C’è un intero mondo che, pur vivendo relazioni familiari, amicizie, passioni in realtà è composto da donne e uomini soli, intenti nello sforzo titanico di costruirsi un’immagine pubblica impeccabile e irrimediabilmente non vera. Questo sforzo è raccontato molto bene dai dettagli di Undoing, dal guardaroba di Grace, alle raccolte fondi a cui partecipa la coppia. Emerge anche dall’unica inserzione che la serie tv propone nel mondo lavorativo della psicologa: Grace è alle prese con una coppia in crisi che ha bisogno di ripensare la propria relazione imparando a riconoscere il partner nella sua alterità e non come proiezione delle proprie idee o desideri. Un ottimo consiglio, al quale andrebbe aggiunto quello evangelico: medico, cura te stesso!

L’avvitamento autoreferenziale dell’uomo, però, non è un tema esclusivo della modernità. Lo ritroviamo perfino nella primissima pagina della Bibbia. Nella Genesi, infatti, la fragilità intrinseca dell’uomo, a misura del materiale con cui è formato, quella terra impressa anche nel suo nome, è acuita dalla solitudine a cui è relegato, nonostante la protezione e la ricchezza del giardino in cui vive. Per questo, Dio gli vuole dare un «aiuto che gli sia simile» o, meglio, «che gli sia di fronte» (‘ezer kenegdô), formula enigmatica che può essere compresa seguendo la diffusione lessicale del sostantivo ‘ezer («aiuto») che ritorna nella Bibbia in contesti in cui la vita è in pericolo.

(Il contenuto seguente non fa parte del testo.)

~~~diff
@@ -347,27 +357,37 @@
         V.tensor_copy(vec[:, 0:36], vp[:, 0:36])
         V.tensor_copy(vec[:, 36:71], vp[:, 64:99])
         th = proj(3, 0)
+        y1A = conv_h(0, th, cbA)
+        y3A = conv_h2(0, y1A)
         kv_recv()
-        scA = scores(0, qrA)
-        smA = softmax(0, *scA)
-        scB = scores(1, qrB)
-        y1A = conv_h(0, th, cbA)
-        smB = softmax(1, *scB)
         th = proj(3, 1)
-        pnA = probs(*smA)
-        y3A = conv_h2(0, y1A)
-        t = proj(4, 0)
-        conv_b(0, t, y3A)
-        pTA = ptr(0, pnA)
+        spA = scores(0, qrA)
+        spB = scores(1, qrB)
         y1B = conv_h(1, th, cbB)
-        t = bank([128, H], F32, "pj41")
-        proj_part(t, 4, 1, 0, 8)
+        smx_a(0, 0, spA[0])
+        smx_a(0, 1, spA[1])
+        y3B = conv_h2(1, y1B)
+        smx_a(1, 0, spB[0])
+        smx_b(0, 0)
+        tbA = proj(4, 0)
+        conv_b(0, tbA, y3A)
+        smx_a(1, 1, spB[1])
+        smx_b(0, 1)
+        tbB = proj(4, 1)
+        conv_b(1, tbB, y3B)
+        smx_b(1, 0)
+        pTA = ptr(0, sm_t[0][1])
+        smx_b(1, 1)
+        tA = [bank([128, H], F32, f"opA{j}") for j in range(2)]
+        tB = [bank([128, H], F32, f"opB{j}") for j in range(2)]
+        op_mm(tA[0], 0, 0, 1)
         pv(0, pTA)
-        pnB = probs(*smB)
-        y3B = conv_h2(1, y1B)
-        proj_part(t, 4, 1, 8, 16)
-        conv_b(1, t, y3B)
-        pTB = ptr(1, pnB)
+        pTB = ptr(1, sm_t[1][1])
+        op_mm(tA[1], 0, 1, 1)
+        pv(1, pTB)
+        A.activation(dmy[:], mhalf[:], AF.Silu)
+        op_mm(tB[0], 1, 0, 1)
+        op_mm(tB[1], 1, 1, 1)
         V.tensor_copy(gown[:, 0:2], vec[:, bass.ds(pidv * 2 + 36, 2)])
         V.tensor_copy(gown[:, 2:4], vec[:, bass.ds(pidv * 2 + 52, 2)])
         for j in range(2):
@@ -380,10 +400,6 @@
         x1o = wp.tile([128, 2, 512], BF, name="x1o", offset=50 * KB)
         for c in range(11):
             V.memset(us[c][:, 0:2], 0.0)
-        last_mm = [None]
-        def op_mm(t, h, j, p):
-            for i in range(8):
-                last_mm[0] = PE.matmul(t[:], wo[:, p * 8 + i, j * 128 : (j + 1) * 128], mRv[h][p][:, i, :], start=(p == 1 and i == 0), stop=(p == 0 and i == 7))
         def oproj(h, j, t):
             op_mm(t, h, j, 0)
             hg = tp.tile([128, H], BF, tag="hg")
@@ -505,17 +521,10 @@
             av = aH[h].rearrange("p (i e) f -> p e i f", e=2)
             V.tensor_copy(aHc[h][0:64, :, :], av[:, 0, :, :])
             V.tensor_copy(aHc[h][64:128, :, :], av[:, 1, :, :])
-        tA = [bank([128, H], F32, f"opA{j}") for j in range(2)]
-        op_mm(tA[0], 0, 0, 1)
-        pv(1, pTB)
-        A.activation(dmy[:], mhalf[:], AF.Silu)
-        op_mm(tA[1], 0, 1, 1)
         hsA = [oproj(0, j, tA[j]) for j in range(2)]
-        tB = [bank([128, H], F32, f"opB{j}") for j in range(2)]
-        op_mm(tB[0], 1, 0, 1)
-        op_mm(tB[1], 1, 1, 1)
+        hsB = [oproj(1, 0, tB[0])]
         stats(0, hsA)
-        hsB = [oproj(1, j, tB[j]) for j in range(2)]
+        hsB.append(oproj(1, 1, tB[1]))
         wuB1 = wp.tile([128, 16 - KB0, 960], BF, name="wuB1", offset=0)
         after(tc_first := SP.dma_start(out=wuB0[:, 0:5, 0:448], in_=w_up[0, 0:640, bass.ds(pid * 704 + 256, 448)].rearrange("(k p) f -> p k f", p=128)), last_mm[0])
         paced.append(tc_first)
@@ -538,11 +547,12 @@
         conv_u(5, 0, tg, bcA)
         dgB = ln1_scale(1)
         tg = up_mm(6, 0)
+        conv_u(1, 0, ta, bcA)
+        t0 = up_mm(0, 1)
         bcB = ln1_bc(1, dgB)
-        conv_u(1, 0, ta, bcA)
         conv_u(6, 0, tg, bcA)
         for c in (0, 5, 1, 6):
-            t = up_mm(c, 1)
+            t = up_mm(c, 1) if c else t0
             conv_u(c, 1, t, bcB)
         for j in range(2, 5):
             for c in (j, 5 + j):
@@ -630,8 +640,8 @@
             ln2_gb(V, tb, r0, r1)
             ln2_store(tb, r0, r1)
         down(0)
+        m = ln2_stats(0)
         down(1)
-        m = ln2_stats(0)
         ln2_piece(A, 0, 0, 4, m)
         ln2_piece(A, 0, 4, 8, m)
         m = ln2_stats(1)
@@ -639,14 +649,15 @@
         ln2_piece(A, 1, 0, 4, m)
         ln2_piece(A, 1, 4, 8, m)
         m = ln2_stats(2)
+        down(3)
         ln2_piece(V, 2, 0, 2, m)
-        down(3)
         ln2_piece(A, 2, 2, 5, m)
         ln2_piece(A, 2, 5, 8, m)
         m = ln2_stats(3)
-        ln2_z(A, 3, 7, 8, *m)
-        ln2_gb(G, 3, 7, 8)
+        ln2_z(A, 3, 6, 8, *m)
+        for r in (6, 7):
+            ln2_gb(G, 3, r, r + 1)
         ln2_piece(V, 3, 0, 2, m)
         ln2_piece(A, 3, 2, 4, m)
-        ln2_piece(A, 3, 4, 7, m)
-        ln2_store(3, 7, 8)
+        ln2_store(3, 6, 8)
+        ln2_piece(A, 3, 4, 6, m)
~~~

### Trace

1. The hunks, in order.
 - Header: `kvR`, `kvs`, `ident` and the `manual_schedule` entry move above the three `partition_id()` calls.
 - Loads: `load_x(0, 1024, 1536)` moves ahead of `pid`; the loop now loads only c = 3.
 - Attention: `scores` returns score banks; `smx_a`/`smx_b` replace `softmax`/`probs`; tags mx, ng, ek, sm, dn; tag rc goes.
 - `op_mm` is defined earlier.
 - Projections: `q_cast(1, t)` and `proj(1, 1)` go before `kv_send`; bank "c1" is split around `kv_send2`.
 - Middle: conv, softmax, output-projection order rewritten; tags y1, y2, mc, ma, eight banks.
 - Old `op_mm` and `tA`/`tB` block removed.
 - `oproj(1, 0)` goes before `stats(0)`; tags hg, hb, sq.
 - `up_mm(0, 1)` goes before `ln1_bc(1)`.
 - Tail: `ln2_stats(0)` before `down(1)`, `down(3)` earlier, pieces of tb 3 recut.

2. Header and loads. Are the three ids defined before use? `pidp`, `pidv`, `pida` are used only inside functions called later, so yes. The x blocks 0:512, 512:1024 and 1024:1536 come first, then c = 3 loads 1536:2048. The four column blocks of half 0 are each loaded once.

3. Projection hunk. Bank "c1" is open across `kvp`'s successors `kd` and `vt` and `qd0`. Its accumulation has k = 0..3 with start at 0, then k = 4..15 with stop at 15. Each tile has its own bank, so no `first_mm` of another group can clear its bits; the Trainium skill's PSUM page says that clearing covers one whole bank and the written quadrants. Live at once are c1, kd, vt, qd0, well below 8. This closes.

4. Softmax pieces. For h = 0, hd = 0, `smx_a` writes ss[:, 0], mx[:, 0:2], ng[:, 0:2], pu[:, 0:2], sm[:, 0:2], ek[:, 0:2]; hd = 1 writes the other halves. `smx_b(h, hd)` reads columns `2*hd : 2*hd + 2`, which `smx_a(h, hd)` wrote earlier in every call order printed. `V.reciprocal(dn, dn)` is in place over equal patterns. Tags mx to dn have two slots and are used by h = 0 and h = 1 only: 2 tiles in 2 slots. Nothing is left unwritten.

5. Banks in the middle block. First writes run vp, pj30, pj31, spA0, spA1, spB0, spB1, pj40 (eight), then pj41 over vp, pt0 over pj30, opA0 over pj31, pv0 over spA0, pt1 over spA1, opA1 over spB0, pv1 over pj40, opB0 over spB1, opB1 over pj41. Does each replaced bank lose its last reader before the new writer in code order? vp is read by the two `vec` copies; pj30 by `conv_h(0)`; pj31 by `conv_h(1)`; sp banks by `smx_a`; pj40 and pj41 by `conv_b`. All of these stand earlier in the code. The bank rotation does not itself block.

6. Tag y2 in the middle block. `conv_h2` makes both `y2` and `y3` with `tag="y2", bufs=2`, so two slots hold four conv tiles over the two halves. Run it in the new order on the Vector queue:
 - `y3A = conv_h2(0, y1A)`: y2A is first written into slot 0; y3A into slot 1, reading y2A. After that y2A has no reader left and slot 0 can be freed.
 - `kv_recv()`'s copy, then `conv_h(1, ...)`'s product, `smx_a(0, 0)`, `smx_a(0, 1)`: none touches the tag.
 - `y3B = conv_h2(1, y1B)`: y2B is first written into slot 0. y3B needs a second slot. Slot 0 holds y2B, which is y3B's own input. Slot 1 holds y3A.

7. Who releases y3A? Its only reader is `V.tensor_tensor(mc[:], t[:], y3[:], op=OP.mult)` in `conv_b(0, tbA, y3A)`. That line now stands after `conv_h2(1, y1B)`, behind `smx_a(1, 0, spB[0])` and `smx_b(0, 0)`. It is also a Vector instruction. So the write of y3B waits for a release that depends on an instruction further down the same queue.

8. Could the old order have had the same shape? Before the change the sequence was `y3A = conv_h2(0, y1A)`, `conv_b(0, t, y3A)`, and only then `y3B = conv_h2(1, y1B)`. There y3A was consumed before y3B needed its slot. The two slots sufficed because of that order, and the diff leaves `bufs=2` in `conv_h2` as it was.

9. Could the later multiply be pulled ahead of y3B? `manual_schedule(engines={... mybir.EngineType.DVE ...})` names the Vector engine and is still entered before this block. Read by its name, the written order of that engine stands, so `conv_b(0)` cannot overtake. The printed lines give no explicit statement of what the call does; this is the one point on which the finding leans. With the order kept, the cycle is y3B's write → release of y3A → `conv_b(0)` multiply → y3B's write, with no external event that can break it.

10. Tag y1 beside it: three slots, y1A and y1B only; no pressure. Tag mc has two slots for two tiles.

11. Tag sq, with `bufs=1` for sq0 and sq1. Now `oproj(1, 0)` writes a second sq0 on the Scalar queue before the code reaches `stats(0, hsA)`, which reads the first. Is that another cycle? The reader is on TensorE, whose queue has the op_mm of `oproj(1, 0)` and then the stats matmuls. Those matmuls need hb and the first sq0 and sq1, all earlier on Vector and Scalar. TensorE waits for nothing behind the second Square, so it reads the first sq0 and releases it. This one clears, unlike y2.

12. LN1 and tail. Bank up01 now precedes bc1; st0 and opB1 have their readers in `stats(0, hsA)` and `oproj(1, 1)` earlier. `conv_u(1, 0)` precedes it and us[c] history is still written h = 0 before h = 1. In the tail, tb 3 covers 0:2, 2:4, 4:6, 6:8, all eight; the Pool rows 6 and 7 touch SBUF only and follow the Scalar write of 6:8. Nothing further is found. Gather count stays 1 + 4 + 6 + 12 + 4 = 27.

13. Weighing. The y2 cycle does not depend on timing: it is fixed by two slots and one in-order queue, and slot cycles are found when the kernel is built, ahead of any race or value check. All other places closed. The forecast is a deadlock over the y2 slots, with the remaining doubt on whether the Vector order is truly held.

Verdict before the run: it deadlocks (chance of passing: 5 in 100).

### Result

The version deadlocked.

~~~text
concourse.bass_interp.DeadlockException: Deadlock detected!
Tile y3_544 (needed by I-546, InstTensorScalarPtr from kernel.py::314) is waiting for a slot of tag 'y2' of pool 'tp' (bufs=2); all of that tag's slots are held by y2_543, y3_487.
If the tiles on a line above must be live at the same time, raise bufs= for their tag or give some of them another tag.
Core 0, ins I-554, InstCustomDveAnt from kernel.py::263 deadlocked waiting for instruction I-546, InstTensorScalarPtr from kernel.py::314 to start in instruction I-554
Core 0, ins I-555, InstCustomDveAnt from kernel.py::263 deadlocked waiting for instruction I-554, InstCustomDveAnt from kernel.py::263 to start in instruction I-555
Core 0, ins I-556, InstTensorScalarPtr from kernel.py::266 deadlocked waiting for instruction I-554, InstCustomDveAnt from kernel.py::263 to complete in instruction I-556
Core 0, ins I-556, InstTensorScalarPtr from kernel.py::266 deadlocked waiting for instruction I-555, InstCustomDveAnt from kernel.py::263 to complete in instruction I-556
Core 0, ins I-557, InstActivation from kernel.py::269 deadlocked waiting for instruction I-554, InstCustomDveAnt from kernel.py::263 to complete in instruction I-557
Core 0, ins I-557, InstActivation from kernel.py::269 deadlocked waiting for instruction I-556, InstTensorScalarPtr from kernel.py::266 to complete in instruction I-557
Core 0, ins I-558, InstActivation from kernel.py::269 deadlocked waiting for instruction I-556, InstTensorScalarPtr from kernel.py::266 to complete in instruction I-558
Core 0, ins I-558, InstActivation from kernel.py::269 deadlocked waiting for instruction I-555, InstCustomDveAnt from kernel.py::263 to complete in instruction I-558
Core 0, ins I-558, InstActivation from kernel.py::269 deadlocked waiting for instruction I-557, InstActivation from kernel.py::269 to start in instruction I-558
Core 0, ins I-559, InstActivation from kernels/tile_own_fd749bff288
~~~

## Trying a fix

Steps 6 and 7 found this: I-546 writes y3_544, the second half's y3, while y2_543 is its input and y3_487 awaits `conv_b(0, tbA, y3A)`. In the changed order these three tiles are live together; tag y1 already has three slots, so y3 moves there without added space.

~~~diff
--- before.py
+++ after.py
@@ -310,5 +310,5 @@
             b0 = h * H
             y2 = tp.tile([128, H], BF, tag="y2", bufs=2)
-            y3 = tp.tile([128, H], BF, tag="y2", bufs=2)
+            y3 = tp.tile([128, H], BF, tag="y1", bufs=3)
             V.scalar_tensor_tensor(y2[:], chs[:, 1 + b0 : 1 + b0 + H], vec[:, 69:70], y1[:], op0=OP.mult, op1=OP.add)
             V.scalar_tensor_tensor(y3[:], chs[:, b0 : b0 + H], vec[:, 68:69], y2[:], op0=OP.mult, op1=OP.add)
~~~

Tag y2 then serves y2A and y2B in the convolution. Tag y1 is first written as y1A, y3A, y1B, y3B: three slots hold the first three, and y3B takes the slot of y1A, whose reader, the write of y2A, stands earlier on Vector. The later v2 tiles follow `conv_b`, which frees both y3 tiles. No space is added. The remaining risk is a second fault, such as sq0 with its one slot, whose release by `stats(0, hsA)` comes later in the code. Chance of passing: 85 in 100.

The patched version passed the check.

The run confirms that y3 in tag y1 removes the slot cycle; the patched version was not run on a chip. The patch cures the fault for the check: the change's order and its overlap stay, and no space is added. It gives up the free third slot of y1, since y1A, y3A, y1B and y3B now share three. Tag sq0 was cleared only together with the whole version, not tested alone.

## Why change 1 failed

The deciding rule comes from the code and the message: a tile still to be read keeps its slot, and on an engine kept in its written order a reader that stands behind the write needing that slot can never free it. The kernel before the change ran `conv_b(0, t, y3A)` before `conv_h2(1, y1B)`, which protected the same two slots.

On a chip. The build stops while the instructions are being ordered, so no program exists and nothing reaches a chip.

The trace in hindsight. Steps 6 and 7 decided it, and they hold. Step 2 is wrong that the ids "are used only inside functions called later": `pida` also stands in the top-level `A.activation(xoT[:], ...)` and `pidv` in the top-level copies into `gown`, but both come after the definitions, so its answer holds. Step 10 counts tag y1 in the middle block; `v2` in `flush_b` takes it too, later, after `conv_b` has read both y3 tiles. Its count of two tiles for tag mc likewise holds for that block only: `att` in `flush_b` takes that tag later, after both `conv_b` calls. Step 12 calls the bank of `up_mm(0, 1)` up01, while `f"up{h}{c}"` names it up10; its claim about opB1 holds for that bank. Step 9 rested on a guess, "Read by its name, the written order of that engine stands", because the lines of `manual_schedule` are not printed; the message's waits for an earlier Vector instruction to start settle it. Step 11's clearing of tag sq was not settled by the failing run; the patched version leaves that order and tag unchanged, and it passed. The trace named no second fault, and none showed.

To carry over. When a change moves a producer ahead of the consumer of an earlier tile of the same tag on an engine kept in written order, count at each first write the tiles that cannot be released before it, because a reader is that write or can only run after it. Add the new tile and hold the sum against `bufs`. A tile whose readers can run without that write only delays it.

La mancanza di relazione condanna l’uomo alla solitudine e, in definitiva, alla morte. La creazione della donna, al contrario, può inaugurare un nuovo spazio relazionale che permette la vita, impressa nel nome di Eva, «madre dei viventi», nella misura in cui l’uomo riconosce l’alterità che gli è di fronte. Non si tratta di un progetto concluso, ma di una sfida sempre aperta. Già nella risposta dell’uomo «carne dalla mia carne, ossa dalle mie ossa, sarà chiamata donna (’iššâ) perché dall’uomo (’iš) è stata tratta», possiamo avvertire una distanza dal progetto creatore di Dio e l’eco della tentazione di riconoscere l’altro a partire esclusivamente da sé. È una tentazione profondamente innestata all’interno della tradizione occidentale, a partire dal «conosci te stesso» socratico. Undoing si pone esattamente questa strada, mettendo in scena i pericoli di una comprensione autoreferenziale di sé che non solo non incontra l’altro, ma lo riduce a propria proiezione.